- **Try it**
Every line of the listing is to be printed again exactly.

- **Input data**
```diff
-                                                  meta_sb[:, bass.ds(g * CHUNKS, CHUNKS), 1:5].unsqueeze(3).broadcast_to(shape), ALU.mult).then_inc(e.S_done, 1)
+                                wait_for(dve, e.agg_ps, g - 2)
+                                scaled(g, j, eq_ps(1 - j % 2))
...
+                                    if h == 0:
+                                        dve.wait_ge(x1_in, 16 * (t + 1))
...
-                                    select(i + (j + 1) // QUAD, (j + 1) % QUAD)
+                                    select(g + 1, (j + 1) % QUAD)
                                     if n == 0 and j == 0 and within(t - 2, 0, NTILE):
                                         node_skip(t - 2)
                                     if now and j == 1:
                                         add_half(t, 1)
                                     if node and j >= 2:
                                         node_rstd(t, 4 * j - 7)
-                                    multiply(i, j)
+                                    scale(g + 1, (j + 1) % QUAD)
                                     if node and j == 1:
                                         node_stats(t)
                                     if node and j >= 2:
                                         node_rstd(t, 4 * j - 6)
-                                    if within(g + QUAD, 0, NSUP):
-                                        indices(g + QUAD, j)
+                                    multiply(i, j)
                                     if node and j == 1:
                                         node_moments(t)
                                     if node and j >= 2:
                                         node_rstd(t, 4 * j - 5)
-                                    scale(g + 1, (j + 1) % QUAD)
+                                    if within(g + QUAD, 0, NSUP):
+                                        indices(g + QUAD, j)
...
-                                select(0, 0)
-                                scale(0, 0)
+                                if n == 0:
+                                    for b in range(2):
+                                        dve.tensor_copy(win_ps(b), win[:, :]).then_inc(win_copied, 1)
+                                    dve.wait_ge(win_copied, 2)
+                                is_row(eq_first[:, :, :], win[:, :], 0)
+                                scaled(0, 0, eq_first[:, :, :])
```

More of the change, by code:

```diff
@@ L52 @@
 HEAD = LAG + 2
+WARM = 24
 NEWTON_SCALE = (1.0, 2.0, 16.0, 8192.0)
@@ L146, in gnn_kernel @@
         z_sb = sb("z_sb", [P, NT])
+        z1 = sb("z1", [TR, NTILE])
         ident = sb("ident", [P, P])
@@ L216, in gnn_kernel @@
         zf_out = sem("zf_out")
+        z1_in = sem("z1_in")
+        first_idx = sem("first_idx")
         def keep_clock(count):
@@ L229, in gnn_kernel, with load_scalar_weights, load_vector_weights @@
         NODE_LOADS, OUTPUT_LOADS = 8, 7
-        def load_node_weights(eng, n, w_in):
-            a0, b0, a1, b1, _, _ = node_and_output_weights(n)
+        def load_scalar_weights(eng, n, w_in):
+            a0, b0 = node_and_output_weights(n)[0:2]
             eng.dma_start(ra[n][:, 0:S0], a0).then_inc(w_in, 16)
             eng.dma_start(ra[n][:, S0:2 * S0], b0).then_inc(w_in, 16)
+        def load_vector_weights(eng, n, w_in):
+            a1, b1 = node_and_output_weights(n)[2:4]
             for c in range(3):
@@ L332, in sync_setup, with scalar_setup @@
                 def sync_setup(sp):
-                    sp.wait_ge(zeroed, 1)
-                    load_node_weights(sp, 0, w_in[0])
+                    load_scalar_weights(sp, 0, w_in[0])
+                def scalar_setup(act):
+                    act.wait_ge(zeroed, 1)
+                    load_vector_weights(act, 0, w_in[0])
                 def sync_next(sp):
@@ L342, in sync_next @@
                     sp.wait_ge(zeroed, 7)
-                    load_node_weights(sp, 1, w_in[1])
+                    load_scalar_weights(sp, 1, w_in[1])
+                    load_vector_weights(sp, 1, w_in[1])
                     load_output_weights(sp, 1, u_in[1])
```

- **Task solution**
```diff
-                                                  meta_sb[:, bass.ds(g * CHUNKS, CHUNKS), 1:5].unsqueeze(3).broadcast_to(shape), ALU.mult).then_inc(e.S_done, 1)
+                                wait_for(dve, e.agg_ps, g - 2)
+                                scaled(g, j, eq_ps(1 - j % 2))
...
+                                    if h == 0:
+                                        dve.wait_ge(x1_in, 16 * (t + 1))
...
-                                    select(i + (j + 1) // QUAD, (j + 1) % QUAD)
+                                    select(g + 1, (j + 1) % QUAD)
                                     if n == 0 and j == 0 and within(t - 2, 0, NTILE):
                                         node_skip(t - 2)
                                     if now and j == 1:
                                         add_half(t, 1)
                                     if node and j >= 2:
                                         node_rstd(t, 4 * j - 7)
-                                    multiply(i, j)
+                                    scale(g + 1, (j + 1) % QUAD)
                                     if node and j == 1:
                                         node_stats(t)
                                     if node and j >= 2:
                                         node_rstd(t, 4 * j - 6)
-                                    if within(g + QUAD, 0, NSUP):
-                                        indices(g + QUAD, j)
+                                    multiply(i, j)
                                     if node and j == 1:
                                         node_moments(t)
                                     if node and j >= 2:
                                         node_rstd(t, 4 * j - 5)
-                                    scale(g + 1, (j + 1) % QUAD)
+                                    if within(g + QUAD, 0, NSUP):
+                                        indices(g + QUAD, j)
...
-                                select(0, 0)
-                                scale(0, 0)
+                                if n == 0:
+                                    for b in range(2):
+                                        dve.tensor_copy(win_ps(b), win[:, :]).then_inc(win_copied, 1)
+                                    dve.wait_ge(win_copied, 2)
+                                is_row(eq_first[:, :, :], win[:, :], 0)
+                                scaled(0, 0, eq_first[:, :, :])
```

More of the change, by code:

```diff
@@ L52 @@
 HEAD = LAG + 2
+WARM = 24
 NEWTON_SCALE = (1.0, 2.0, 16.0, 8192.0)
@@ L146, in gnn_kernel @@
         z_sb = sb("z_sb", [P, NT])
+        z1 = sb("z1", [TR, NTILE])
         ident = sb("ident", [P, P])
@@ L216, in gnn_kernel @@
         zf_out = sem("zf_out")
+        z1_in = sem("z1_in")
+        first_idx = sem("first_idx")
         def keep_clock(count):
@@ L229, in gnn_kernel, with load_scalar_weights, load_vector_weights @@
         NODE_LOADS, OUTPUT_LOADS = 8, 7
-        def load_node_weights(eng, n, w_in):
-            a0, b0, a1, b1, _, _ = node_and_output_weights(n)
+        def load_scalar_weights(eng, n, w_in):
+            a0, b0 = node_and_output_weights(n)[0:2]
             eng.dma_start(ra[n][:, 0:S0], a0).then_inc(w_in, 16)
             eng.dma_start(ra[n][:, S0:2 * S0], b0).then_inc(w_in, 16)
+        def load_vector_weights(eng, n, w_in):
+            a1, b1 = node_and_output_weights(n)[2:4]
             for c in range(3):
@@ L332, in sync_setup, with scalar_setup @@
                 def sync_setup(sp):
-                    sp.wait_ge(zeroed, 1)
-                    load_node_weights(sp, 0, w_in[0])
+                    load_scalar_weights(sp, 0, w_in[0])
+                def scalar_setup(act):
+                    act.wait_ge(zeroed, 1)
+                    load_vector_weights(act, 0, w_in[0])
                 def sync_next(sp):
@@ L342, in sync_next @@
                     sp.wait_ge(zeroed, 7)
-                    load_node_weights(sp, 1, w_in[1])
+                    load_scalar_weights(sp, 1, w_in[1])
+                    load_vector_weights(sp, 1, w_in[1])
                     load_output_weights(sp, 1, u_in[1])
```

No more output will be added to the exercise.